Task prompt.
Check every line of the entries below for the word "NORM". Then give the number of lines that have it, with nothing added.

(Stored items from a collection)
================

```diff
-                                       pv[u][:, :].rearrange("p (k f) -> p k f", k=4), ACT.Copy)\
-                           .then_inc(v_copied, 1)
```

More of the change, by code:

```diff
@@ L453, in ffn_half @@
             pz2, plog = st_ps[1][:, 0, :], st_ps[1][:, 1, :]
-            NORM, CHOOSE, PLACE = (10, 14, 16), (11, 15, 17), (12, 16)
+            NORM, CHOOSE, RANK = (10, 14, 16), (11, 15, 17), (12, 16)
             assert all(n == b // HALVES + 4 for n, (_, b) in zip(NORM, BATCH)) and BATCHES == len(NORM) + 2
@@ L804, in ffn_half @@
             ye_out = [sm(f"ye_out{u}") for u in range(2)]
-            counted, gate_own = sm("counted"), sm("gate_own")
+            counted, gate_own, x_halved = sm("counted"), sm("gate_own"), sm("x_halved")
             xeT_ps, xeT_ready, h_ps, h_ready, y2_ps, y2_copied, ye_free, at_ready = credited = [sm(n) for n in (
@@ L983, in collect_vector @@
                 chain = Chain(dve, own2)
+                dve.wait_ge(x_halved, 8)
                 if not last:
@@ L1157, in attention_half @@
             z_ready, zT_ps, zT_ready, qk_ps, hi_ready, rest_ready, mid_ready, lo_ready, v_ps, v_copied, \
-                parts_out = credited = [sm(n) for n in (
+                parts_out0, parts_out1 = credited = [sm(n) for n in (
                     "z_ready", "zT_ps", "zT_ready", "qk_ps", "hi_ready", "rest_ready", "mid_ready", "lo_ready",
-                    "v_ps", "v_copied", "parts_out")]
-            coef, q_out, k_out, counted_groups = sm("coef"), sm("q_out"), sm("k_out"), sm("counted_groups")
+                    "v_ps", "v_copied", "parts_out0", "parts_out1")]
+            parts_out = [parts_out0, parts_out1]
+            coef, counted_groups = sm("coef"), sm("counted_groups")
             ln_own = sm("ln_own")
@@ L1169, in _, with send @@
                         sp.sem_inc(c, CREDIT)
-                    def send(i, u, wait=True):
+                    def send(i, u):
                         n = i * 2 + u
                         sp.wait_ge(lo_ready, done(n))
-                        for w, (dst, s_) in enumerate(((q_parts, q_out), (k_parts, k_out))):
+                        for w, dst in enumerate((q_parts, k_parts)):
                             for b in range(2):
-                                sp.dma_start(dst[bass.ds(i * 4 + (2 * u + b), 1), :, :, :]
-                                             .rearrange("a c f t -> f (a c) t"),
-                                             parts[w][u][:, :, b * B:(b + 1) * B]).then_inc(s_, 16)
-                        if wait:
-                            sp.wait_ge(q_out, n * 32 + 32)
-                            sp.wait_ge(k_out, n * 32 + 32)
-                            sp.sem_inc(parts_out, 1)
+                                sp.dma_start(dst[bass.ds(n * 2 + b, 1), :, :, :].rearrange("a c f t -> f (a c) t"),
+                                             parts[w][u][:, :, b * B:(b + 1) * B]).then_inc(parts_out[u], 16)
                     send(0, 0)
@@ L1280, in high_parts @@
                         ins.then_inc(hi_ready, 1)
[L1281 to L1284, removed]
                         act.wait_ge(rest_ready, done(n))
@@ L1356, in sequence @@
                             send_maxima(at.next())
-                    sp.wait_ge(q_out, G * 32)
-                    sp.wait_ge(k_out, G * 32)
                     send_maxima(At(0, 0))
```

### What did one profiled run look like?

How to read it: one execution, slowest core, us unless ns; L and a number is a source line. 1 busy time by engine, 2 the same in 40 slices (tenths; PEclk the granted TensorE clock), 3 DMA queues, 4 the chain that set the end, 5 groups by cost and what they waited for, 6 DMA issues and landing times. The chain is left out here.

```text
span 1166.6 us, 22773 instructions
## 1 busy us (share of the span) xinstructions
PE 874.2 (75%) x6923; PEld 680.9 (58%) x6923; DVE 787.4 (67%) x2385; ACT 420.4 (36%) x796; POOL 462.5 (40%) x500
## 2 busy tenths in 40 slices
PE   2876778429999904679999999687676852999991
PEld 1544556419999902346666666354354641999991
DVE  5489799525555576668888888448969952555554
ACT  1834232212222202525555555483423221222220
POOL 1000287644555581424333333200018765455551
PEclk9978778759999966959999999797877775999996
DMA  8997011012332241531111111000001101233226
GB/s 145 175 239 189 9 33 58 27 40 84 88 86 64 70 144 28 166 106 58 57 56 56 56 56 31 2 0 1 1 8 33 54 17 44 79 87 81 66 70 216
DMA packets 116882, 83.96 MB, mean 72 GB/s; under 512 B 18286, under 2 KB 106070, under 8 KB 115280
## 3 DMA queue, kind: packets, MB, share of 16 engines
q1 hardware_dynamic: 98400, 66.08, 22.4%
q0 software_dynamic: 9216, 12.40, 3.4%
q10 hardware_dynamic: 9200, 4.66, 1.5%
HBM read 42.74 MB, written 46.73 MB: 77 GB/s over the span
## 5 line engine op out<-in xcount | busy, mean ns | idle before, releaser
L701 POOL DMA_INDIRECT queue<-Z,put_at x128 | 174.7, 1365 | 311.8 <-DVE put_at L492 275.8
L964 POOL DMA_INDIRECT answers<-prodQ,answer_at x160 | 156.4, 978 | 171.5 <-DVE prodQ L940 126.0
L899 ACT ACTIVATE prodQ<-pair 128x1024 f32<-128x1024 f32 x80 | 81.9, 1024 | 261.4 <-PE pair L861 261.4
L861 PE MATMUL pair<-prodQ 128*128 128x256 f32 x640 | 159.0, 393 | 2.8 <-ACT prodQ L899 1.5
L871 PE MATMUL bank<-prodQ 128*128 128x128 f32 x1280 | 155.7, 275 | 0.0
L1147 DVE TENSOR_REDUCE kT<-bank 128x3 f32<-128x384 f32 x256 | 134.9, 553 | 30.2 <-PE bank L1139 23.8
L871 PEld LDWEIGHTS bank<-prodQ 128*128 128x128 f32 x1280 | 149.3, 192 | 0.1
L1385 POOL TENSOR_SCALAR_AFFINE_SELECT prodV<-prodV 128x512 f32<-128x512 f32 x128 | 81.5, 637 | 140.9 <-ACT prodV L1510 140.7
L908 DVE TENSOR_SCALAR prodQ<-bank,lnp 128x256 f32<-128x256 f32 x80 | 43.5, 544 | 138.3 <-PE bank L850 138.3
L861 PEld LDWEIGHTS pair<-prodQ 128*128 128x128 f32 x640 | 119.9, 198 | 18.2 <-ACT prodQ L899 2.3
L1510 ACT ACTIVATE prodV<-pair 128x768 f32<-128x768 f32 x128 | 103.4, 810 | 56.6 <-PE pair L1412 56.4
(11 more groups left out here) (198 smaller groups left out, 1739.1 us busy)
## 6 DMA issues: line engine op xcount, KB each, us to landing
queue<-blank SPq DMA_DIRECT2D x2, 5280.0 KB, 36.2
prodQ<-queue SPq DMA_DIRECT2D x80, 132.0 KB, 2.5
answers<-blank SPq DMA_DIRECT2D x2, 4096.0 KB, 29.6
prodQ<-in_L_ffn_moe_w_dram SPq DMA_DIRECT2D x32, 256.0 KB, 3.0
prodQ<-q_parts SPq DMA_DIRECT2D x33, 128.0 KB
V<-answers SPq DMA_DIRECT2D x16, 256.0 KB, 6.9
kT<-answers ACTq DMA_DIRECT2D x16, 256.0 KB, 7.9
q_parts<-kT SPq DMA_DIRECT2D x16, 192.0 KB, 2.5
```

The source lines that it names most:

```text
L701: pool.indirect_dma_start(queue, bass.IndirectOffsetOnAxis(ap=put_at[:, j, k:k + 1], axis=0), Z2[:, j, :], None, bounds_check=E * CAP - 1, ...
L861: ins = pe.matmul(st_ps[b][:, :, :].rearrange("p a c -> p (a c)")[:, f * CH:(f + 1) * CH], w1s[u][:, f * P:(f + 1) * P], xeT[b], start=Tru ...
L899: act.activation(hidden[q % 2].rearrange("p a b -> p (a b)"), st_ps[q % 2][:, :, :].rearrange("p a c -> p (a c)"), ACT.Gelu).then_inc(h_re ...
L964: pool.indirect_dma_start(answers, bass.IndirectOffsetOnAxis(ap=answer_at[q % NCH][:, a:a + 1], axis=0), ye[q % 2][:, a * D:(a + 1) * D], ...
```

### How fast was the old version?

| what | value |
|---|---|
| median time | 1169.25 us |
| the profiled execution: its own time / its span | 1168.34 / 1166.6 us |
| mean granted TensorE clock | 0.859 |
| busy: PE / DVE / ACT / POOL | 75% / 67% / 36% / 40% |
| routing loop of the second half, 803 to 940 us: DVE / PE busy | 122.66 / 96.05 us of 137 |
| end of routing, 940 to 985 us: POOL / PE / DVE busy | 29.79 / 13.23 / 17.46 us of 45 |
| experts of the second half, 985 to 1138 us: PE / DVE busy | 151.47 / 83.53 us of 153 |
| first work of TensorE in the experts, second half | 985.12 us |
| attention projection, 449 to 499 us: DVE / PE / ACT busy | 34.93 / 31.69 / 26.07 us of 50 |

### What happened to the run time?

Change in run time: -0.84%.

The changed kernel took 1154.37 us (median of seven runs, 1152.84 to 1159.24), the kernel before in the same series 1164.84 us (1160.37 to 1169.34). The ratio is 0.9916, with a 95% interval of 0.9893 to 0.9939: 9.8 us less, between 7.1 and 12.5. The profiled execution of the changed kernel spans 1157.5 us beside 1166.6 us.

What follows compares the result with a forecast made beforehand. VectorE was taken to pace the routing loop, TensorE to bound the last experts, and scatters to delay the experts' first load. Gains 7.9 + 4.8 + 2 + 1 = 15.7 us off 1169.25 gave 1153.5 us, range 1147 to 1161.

================

Your solution.
3